= Blocking statute =

Law meant to counter another jurisdiction's law

A blocking statute is a law of one jurisdiction intended to hinder application there of a law made by a foreign jurisdiction. A blocking statute was proposed by the European Union in 1996 to nullify a US trade embargo on Cuba and sanctions related to Iran and Libya which affected countries trading with the US and with the named countries. The 1996 statute was not enacted as the disagreements were settled by other means.

==Operation==

A blocking statute shields companies in its jurisdiction against sanctions by prohibiting them from respecting the sanctions, and not recognising foreign court rulings enforcing them.

== European Union blocking statute==
A EU blocking statute was originally enacted in 1996 to "counteract" the sanctions imposed by the United States against Cuba, Iran and Libya.

After the US reimposed sanctions against Iran following its withdrawal from an agreement which permitted trade if Iran curtailed its nuclear programme, on 17 May 2018 the European Commission announced its intention to implement the blocking statute of 1996 to declare the US sanctions against Iran null and void in Europe and ban European citizens and companies from complying with them. The commission also instructed the European Investment Bank to facilitate European companies' investment in Iran.

===2018 update===
On 7 August 2018, the EU updated its blocking statute. The process of updating the EU blocking statute commenced by adding to its scope on 6 June 2018 the extraterritorial sanctions the US re-imposed on Iran. The European Commission said:

We are determined to protect European economic operators engaged in legitimate business with Iran, in accordance with EU law and with UN Security Council resolution 2231 ... This is why the European Union’s updated Blocking Statute enters into force on 7 August to protect EU companies doing legitimate business with Iran from the impact of US extra-territorial sanctions.

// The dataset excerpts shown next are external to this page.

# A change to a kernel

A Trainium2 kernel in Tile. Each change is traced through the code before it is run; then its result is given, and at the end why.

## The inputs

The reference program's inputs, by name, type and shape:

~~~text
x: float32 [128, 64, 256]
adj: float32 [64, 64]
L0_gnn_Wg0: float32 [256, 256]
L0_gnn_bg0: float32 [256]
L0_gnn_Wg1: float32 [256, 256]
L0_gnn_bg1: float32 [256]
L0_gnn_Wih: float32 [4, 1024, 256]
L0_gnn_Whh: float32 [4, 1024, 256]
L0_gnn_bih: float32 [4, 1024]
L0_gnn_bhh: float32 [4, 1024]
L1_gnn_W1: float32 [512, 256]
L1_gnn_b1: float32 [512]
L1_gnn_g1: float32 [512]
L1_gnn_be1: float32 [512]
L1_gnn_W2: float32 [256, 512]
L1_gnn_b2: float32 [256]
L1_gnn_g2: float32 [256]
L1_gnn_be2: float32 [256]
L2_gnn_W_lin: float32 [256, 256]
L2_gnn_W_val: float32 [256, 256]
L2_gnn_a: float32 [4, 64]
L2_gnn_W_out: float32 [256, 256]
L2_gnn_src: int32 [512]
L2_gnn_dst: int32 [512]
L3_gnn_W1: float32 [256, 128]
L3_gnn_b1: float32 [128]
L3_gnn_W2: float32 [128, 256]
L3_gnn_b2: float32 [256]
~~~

The 2018 blocking statute essentially prohibits EU companies from "direct" or "indirect" (via subsidiaries or intermediary persons) compliance with the laws listed in US sanctions annex. It also does not recognize any verdicts by courts that enforce US penalties. A to-be-established clearing house will, through a special-purpose vehicle set up for this purpose, facilitate trade with Iran by European companies, bypassing US sanctions.

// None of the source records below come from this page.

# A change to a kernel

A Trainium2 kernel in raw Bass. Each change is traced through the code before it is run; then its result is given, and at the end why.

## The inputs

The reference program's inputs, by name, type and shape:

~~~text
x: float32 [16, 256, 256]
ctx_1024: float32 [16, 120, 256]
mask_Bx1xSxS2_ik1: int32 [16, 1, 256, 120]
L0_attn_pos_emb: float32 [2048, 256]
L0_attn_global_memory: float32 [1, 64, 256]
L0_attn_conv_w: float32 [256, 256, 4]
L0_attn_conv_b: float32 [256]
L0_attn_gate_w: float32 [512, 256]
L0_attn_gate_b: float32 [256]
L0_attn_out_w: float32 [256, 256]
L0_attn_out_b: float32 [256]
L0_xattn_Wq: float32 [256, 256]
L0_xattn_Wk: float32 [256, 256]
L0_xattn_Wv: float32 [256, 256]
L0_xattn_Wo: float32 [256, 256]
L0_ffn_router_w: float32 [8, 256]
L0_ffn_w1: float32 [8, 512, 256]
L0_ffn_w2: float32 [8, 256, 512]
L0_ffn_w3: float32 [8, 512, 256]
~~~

European governments regard the blocking statute as "more of a political weapon than a regulation", since, it wrote, the blocking statute's rules were "vague and difficult to enforce". A senior US administration official said they were not "particularly concerned by" the imposition of the blocking statute.

Following the withdrawal of the United States from the Joint Comprehensive Plan of Action in 2018, the European Union additionally supported the creation of the Instrument in Support of Trade Exchanges (INSTEX), a special-purpose vehicle intended to facilitate limited trade with Iran while bypassing direct exposure to U.S. sanctions enforcement mechanisms.

Scholars and commentators have argued, however, that the Blocking Statute has limited practical effectiveness for firms with substantial exposure to the United States economy, because it cannot prevent the United States from restricting access to U.S. markets, dollar-clearing systems, correspondent banking networks, or the broader U.S. financial system through secondary sanctions and enforcement by the Office of Foreign Assets Control (OFAC). This tension was examined in Bank Melli Iran v Telekom Deutschland GmbH, in which Deutsche Telekom terminated a contract with Bank Melli Iran after the reimposition of U.S. sanctions on Iran.

In its judgment, the Court of Justice of the European Union held that companies invoking exposure to U.S. sanctions as justification for terminating business relationships may be required to provide reasons for their decision before national courts. However, the Court further held that measures compelling the continuation of the contractual relationship, or imposing penalties for termination, would be incompatible with EU law where they would expose the undertaking to disproportionate economic consequences, including serious risks to its business arising from possible exclusion from the U.S. market or financial system. Commentators described the case as demonstrating the limits of the blocking statute as a countermeasure to U.S. sanctions policy, arguing that although the EU could formally nullify the legal effect of U.S. sanctions within its jurisdiction, it could not eliminate market-driven compliance motivated by the risk of exclusion from the U.S.-dominated global financial system.